What to do:
Your answer must hold only the lines below from the line containing "preload at TILES+7." through the line containing "- Five constants", each reproduced exactly.

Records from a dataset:

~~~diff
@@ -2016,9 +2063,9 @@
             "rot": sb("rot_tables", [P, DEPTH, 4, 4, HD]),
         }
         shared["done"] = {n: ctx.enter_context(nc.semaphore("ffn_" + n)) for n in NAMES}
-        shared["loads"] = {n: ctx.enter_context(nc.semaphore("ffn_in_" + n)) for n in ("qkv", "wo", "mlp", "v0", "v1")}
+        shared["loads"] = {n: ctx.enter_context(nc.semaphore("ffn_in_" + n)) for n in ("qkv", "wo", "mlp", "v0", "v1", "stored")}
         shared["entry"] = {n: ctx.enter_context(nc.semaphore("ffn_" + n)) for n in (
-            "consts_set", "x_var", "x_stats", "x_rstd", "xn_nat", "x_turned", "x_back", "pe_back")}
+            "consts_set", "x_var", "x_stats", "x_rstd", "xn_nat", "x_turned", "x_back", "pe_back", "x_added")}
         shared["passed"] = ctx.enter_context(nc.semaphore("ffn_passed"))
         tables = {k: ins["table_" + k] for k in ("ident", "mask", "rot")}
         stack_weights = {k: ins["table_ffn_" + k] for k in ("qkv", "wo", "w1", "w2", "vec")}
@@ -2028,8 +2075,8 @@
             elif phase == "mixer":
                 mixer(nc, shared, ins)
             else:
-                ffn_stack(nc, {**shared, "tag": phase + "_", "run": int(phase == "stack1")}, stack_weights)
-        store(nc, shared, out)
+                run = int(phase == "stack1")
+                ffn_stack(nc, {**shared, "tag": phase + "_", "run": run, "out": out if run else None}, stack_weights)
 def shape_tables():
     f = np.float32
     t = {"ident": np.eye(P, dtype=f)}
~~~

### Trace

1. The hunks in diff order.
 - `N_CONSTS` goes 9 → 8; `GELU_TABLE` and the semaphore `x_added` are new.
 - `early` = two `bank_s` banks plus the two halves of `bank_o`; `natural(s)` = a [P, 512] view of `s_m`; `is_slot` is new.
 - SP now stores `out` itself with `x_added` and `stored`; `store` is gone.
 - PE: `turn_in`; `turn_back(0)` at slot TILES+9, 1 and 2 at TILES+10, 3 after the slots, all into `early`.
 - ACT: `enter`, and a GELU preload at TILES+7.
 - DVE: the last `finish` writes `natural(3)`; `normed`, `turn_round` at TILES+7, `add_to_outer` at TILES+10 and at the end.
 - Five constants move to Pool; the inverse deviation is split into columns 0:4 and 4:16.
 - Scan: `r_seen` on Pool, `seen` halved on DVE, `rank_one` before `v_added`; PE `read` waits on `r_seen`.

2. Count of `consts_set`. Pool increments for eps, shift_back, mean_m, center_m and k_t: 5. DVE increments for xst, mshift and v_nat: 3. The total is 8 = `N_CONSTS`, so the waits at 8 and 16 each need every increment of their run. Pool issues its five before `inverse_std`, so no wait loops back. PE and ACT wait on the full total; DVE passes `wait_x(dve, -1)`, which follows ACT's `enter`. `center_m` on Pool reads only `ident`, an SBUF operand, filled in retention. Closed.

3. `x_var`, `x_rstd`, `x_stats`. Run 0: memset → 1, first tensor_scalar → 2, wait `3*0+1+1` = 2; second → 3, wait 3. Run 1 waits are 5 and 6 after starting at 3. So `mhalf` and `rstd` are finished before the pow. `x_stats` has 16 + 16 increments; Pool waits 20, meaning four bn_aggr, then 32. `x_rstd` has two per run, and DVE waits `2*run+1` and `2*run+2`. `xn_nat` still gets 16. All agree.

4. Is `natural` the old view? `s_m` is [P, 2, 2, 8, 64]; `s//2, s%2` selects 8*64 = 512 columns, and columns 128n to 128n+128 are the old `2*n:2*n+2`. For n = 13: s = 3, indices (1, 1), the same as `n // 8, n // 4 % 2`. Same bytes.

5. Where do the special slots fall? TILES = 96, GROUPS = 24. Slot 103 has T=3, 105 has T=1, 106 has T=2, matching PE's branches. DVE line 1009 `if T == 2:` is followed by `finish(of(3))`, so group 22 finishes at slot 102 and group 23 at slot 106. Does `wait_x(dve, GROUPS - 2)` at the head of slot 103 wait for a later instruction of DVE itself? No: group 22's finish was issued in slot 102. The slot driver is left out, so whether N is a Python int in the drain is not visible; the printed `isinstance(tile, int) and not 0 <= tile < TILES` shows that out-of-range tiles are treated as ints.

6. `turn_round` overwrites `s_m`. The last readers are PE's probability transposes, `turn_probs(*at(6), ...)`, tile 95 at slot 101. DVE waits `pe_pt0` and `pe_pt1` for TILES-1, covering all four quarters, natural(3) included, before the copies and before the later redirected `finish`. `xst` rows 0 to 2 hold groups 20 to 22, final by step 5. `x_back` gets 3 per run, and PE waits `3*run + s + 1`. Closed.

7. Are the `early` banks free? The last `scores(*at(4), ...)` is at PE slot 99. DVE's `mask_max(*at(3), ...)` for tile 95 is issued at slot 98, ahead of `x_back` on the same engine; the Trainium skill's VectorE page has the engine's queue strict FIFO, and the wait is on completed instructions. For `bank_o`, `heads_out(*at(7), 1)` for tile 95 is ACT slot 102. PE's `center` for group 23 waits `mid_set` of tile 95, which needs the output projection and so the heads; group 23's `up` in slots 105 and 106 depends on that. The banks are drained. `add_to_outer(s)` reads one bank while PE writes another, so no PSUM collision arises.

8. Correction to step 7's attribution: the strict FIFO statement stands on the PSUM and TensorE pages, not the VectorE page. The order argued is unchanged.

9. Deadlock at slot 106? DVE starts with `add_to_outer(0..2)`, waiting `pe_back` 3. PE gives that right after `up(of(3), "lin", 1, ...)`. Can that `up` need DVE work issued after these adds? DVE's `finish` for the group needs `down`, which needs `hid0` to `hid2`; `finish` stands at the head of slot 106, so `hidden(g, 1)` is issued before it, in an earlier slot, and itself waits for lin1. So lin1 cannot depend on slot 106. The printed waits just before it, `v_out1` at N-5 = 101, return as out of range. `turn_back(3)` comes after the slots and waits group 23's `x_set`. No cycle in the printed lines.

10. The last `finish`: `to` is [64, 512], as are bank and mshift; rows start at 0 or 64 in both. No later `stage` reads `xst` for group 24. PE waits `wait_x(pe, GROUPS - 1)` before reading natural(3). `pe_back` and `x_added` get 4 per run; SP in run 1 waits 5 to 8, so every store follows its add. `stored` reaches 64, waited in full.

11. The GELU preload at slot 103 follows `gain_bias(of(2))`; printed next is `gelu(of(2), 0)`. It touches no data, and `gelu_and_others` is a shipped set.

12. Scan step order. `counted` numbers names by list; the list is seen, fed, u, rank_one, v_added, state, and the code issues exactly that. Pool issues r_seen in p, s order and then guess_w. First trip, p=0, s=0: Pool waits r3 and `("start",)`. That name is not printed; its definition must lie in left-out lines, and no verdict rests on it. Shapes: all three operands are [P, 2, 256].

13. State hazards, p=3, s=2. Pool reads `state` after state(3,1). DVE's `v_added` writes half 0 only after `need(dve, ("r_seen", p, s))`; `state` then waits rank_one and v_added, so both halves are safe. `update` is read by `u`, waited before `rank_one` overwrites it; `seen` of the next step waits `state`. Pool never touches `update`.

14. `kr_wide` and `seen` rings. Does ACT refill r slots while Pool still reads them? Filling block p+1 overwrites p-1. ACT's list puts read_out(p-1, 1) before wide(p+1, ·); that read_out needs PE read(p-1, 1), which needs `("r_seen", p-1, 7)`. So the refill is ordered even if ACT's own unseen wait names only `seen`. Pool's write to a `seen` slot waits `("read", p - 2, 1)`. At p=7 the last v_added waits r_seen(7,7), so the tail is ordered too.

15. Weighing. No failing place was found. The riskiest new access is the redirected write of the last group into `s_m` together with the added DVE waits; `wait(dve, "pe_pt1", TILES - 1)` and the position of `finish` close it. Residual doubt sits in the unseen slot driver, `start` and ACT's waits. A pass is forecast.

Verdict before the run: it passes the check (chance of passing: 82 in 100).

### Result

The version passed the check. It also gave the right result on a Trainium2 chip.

Response area:
 - ACT: `enter`, and a GELU preload at TILES+7.
 - DVE: the last `finish` writes `natural(3)`; `normed`, `turn_round` at TILES+7, `add_to_outer` at TILES+10 and at the end.
 - Five constants move to Pool; the inverse deviation is split into columns 0:4 and 4:16.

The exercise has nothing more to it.